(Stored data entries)
============================================================

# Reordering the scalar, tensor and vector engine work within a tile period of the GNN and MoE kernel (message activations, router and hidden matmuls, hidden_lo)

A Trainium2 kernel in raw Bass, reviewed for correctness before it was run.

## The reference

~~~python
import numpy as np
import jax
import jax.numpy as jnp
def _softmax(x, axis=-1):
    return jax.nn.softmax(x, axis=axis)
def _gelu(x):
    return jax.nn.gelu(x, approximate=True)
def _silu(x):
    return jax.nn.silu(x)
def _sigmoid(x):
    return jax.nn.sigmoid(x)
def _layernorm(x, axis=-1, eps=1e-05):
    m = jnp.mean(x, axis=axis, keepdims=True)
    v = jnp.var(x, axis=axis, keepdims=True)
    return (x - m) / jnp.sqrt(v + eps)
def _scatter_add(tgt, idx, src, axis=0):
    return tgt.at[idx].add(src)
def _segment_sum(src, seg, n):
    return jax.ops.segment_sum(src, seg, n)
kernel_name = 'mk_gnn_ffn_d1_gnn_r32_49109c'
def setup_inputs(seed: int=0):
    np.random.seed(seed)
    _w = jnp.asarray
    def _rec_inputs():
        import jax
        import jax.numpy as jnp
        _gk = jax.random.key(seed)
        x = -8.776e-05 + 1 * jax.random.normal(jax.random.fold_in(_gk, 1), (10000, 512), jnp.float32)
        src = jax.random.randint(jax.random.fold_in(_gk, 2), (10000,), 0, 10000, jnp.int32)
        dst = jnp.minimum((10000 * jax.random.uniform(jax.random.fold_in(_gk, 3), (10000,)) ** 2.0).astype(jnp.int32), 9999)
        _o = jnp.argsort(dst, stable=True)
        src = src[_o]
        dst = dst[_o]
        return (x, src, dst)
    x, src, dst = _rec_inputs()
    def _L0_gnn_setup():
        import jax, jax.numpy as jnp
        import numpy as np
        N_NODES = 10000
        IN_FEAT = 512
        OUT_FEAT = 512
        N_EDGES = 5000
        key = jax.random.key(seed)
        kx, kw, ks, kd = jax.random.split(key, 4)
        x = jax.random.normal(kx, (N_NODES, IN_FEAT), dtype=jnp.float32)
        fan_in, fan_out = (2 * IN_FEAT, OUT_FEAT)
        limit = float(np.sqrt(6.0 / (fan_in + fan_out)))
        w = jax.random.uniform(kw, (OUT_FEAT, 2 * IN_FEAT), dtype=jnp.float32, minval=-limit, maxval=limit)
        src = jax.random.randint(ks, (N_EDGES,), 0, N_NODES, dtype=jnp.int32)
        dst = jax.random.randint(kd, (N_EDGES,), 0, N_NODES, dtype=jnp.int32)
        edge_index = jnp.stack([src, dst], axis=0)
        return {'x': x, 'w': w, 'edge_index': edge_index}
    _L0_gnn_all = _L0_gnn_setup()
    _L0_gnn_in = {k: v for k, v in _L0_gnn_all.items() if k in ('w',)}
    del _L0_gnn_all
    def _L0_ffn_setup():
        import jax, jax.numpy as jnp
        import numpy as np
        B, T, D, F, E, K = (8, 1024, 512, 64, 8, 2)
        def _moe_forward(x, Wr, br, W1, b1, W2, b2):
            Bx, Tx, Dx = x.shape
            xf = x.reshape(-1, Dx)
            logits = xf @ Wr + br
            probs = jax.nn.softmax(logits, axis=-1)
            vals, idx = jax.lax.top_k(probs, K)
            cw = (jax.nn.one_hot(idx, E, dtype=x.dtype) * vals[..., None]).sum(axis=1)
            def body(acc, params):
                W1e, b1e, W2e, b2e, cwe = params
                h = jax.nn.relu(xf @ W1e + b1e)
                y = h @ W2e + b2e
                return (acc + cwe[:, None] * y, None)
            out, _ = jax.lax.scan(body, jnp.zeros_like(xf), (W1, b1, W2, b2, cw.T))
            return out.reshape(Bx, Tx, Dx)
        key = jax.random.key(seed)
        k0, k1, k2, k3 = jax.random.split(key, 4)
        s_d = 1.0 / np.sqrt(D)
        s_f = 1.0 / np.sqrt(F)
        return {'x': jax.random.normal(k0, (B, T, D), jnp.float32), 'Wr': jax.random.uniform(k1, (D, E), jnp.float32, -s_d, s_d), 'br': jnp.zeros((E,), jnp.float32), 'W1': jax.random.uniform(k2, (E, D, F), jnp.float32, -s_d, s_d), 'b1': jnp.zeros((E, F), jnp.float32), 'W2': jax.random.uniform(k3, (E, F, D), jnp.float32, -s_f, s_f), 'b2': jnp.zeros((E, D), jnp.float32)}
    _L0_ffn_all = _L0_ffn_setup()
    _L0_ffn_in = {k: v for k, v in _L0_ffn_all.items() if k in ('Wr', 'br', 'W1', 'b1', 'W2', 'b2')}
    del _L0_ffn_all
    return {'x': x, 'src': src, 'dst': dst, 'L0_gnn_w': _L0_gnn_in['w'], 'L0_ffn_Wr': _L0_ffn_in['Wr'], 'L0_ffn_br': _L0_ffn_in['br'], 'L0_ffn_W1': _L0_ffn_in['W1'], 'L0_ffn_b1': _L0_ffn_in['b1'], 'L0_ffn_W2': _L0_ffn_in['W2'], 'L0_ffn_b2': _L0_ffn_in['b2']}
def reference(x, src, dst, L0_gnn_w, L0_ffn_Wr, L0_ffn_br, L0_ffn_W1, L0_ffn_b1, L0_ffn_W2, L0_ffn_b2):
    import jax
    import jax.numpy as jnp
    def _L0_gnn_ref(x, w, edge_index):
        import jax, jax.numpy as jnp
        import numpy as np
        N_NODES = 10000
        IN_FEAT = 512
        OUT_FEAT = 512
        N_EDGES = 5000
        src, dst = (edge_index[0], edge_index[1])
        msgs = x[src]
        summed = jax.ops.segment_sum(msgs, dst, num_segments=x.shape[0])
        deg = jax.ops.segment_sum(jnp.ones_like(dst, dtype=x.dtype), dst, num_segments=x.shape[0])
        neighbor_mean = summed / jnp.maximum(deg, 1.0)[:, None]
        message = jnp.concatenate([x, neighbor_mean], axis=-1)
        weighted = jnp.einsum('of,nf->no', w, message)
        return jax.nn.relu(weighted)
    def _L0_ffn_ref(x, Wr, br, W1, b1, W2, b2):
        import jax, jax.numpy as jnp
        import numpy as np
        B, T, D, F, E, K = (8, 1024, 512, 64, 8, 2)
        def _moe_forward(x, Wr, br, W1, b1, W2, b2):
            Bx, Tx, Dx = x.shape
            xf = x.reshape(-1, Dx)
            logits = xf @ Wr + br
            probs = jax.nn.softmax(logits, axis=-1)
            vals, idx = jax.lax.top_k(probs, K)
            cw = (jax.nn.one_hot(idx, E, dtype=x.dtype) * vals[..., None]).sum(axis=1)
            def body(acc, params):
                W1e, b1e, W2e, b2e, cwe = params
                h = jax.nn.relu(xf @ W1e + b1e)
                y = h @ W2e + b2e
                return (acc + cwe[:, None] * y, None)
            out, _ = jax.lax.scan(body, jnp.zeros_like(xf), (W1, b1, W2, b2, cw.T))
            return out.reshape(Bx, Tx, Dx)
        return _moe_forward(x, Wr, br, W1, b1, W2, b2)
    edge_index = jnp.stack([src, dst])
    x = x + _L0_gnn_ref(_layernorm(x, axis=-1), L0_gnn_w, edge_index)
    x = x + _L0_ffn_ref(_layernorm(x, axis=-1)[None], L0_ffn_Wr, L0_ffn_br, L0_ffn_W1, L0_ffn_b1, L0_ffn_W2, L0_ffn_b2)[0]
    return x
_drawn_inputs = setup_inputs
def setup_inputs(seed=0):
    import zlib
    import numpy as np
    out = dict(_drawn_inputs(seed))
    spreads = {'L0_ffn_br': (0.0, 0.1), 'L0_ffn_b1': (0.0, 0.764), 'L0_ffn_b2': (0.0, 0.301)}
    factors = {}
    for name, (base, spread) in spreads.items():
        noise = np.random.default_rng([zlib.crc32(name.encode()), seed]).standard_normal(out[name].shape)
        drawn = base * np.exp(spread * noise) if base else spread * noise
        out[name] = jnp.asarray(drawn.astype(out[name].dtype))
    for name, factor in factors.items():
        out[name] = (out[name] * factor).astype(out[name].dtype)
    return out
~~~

============================================================

Problem to solve: Only lines containing "True" belong in the answer; copy every such line from the records.

Answer area:
    return jax.nn.gelu(x, approximate=True)
    m = jnp.mean(x, axis=axis, keepdims=True)
    v = jnp.var(x, axis=axis, keepdims=True)
        _o = jnp.argsort(dst, stable=True)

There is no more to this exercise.